近況
大阪大学倫理学・臨床哲学研究室の主催するフォーラムで、「研究者になるということ:研究者と当事者のあいだで」というオンライン講演をすることになりました。無料です。ご関心ある方は事前にご登録ください。
第7回臨床哲学フォーラム「研究者になるということ:研究者と当事者のあいだで」
日時:2022年6月1日(水)17:00-19:30(Zoom開催)
ウェブメディア集英社オンラインでは、拙著を担当してくださった柴山浩紀さんが、インタビューに答えておられます。「当事者は嘘をつく」についてもお話しいただいています。
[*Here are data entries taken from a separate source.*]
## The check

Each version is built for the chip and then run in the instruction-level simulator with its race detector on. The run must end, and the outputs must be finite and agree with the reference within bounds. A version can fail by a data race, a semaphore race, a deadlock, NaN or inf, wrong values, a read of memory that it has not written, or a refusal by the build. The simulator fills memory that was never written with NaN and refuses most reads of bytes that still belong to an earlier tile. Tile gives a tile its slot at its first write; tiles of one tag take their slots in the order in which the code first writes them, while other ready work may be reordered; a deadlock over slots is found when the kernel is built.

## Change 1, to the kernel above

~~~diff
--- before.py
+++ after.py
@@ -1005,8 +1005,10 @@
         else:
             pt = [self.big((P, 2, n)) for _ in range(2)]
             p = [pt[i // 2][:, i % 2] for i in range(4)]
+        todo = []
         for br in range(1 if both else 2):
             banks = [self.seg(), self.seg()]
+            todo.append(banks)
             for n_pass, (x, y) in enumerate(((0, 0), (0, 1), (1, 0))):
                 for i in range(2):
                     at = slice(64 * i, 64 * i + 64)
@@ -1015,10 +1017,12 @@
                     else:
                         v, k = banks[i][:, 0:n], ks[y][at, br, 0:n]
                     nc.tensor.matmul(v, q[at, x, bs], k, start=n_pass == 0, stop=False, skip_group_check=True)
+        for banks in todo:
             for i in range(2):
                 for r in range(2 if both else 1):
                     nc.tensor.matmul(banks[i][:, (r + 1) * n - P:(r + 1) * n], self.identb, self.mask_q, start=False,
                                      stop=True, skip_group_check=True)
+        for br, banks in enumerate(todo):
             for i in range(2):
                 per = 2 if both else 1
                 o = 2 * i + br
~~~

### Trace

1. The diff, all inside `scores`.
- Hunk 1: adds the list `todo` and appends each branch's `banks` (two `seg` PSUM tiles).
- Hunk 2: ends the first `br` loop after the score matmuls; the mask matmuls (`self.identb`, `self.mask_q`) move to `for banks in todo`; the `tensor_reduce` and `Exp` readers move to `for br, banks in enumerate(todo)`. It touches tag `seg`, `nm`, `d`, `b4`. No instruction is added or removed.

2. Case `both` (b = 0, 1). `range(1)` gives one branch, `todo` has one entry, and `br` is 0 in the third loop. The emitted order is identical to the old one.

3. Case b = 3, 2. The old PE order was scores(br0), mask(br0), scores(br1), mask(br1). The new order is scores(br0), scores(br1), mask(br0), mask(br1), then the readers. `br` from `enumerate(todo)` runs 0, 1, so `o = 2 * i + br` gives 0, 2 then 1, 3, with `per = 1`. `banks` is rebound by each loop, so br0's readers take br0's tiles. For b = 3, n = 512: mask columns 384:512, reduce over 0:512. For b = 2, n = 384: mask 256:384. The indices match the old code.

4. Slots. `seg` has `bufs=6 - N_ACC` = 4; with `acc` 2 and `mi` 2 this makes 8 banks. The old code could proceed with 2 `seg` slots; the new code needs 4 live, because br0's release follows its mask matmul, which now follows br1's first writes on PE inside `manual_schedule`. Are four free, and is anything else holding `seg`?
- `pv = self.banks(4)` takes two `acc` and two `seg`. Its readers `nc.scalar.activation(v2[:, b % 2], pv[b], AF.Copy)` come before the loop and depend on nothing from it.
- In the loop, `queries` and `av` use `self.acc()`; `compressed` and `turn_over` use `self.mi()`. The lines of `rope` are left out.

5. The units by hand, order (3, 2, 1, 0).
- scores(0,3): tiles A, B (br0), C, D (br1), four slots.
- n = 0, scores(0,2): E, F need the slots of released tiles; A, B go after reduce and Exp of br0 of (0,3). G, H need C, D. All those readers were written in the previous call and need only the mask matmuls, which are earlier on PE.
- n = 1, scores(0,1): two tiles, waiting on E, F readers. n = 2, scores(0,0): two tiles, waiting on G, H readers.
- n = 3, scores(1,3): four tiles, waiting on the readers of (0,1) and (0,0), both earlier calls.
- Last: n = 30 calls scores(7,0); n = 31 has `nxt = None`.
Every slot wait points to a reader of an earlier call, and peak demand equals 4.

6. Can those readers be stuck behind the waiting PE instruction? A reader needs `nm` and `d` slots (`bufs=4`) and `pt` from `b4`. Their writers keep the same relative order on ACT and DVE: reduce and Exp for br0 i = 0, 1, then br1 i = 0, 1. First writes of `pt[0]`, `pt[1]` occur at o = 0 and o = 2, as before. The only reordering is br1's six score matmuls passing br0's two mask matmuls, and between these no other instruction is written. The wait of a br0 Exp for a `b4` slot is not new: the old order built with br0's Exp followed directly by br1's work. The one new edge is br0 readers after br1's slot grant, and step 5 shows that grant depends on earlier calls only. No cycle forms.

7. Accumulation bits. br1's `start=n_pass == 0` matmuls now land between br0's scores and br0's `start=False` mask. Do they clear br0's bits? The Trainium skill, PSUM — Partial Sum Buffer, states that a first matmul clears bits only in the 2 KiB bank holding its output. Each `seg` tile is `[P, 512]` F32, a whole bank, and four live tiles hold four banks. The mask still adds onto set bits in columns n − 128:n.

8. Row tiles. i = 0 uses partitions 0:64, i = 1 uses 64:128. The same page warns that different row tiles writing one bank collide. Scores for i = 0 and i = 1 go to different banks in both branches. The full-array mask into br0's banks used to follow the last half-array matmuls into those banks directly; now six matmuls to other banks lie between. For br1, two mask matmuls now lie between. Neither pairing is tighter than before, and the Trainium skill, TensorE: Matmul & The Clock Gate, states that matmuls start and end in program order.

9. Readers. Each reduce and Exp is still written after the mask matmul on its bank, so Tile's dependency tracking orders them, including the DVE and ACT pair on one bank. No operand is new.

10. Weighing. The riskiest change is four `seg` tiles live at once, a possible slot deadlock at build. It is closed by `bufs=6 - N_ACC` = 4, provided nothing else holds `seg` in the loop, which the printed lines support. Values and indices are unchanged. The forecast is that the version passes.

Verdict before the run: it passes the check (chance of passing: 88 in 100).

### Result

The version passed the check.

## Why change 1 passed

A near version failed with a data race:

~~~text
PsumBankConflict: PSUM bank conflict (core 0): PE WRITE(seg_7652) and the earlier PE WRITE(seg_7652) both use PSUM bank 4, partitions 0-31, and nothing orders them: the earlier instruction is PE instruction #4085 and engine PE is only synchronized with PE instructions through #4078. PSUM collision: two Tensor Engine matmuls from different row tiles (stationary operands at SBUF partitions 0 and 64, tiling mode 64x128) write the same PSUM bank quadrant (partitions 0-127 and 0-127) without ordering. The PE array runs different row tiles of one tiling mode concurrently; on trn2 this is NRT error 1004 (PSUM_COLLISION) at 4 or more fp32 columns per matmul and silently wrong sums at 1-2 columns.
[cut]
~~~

私はもともと、性暴力の被害体験について書くつもりはなかったんですが、企画が決まってから「困った、エッセイを書こうとすると、必ず被害の話が出てきてしまう」という状態に陥って、「もうこれを書くしかないな」と覚悟を決めました。もちろん、柴山さんが最初に会いに来てくださったときは、私がサバイバーだということは知りませんでした。そこから、私はモチャモチャと「何書いたらいいんだろう」と迷走していたので、このまま本が出ないのではないかと思っていました。どうにもならないので、「とりあえず、全部書きたいんですけど」と企画会議が通らないまま、原稿をスタートしました。書いている時も「こんな話、面白いかなあ?」と思っていたし、だめだったら同人誌にして文学フリマで売るつもりでした。出版されることになってからも「売れるのかなあ」と思い、「まあでも、売れなくても在庫を抱えるのは私じゃなくて筑摩書房だから商業はありがたいな」などと考えたりしていました。なので、売れたのは柴山さんの仕事の成果だし、実際に売れてよかったです。それから、買ってくださった方や話題にしてくださった方も、ありがとうございます。私は今回、本当の本当に文章を書いただけです。なので、なんだか恐縮なんですが……
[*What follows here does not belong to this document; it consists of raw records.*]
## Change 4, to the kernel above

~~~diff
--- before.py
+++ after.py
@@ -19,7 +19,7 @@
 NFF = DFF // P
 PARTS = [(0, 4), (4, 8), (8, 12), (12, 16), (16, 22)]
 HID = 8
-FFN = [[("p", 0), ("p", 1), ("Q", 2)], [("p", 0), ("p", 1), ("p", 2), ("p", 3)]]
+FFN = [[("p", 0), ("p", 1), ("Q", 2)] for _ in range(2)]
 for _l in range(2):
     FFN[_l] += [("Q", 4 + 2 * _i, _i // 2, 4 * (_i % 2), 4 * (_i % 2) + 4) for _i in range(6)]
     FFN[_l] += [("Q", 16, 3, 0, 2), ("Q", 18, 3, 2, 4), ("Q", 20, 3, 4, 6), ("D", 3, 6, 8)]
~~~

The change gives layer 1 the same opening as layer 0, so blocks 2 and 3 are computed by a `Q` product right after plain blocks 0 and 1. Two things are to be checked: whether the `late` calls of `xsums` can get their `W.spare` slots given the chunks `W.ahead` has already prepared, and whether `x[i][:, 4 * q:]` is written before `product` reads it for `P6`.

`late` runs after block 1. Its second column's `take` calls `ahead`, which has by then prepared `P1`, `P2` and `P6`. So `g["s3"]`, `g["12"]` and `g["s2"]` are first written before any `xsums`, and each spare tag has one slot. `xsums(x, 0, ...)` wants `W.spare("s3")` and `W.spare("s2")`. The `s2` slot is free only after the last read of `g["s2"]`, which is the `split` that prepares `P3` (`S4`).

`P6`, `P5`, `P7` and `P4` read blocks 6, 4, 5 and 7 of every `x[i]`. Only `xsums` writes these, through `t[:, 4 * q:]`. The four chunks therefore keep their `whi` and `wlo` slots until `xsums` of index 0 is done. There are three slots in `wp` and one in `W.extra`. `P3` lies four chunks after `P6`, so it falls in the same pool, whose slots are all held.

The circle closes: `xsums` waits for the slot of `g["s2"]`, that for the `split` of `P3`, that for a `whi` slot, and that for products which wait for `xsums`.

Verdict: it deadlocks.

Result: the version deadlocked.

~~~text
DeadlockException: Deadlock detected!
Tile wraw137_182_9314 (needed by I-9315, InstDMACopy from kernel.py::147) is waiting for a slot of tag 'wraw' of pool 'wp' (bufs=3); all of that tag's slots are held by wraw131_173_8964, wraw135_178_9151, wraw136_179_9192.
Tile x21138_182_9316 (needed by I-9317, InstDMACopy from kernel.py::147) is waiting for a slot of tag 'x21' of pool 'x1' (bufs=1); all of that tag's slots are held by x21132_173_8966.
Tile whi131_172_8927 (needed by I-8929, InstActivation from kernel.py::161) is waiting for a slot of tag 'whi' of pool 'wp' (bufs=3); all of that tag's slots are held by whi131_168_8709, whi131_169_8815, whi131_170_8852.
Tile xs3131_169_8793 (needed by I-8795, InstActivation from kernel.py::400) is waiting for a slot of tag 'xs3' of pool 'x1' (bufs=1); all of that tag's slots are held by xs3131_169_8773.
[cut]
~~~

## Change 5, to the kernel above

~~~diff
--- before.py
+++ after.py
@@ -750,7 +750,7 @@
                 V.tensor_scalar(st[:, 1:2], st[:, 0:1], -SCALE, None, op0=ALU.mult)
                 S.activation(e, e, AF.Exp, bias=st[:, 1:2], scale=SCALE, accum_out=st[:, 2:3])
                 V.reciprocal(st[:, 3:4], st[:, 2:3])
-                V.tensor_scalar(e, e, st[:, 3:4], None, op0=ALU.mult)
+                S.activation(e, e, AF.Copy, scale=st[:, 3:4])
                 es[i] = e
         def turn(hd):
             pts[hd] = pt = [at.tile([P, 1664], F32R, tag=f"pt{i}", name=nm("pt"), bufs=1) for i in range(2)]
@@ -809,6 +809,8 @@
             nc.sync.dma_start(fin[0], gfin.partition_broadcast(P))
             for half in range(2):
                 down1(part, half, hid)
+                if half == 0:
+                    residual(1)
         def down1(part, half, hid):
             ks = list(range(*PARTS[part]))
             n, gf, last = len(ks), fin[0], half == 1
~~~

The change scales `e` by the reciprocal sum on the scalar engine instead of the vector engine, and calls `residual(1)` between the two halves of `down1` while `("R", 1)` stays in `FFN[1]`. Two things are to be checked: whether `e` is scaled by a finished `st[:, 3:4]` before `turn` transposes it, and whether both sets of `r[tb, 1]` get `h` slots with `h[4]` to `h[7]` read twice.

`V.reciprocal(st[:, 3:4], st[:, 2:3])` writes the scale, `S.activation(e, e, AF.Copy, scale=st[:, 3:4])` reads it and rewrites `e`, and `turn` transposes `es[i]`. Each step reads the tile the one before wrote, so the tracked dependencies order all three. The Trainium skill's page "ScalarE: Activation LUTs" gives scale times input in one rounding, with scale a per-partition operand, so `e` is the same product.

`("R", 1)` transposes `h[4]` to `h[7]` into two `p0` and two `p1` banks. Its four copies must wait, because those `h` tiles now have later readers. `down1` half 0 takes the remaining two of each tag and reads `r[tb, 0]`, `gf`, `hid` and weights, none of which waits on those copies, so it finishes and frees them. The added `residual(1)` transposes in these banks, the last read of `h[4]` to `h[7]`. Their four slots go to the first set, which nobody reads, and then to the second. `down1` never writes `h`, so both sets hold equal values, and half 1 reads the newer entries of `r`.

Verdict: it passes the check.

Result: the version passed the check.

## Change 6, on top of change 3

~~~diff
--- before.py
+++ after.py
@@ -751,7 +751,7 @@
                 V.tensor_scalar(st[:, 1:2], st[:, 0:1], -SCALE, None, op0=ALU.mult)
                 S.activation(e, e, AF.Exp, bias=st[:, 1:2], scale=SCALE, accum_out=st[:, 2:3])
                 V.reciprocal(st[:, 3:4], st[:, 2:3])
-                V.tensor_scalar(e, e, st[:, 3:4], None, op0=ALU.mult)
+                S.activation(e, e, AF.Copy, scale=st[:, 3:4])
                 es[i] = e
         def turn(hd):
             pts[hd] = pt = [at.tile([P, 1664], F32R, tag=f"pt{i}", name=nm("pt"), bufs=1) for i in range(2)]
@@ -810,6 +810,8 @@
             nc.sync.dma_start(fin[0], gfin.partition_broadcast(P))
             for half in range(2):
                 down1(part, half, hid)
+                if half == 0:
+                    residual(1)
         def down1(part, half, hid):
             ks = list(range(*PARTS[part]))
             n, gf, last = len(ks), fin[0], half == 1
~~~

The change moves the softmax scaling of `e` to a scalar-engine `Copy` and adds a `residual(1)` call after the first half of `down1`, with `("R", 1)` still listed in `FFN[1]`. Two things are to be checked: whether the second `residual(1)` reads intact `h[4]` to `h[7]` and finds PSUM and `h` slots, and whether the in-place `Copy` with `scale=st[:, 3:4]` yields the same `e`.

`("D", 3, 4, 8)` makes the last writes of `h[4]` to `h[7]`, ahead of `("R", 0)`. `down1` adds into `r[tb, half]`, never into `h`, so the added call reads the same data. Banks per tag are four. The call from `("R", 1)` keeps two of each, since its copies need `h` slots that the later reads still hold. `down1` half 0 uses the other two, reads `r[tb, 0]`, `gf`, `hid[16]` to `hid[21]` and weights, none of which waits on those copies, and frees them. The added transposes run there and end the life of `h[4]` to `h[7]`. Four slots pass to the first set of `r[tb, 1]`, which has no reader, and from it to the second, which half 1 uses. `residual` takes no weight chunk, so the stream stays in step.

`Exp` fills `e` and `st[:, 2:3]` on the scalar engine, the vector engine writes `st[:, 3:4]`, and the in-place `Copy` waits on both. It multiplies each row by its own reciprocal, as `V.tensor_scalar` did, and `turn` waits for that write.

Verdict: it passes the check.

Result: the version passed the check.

ブログでも、拙著をご紹介していただいています。研究者の竹端寛さんが、障害者運動の歴史を辿りながら、拙著を取り上げてくださいました。私自身は、竹端さんの文章を拝読し、「自己変革機能」と「社会変革機能」を軸に、障害者の当事者運動と照らし合わせながら、こんなふうにまとめていただけるのは、ありがたいことだと思いました。
また、臨床心理士の越智誠さんからは、家族介護の経験のなかで感じた専門家への怒りを出発点に、心理の世界に入っていかれた経験と照らし合わせながら、拙著をご紹介いただいています。
竹端さんや越智さんのような研究者/支援者からのレスポンスをいただくことが、私にとって研究を続けたり、支援の場が変わっていくことを信じたりすることの力になると感じています。それぞれの場で闘っている人がいると思えるのはありがたいことです。
さて、ウェブメディアModern Timesでは、私の新しい連載が始まりました。宮崎駿がテーマで、3回の予定です。1回目は、ロシアのウクライナ侵攻について少し触れ、宮崎の戦争体験などについても書いています。2回目はナウシカの話の予定です。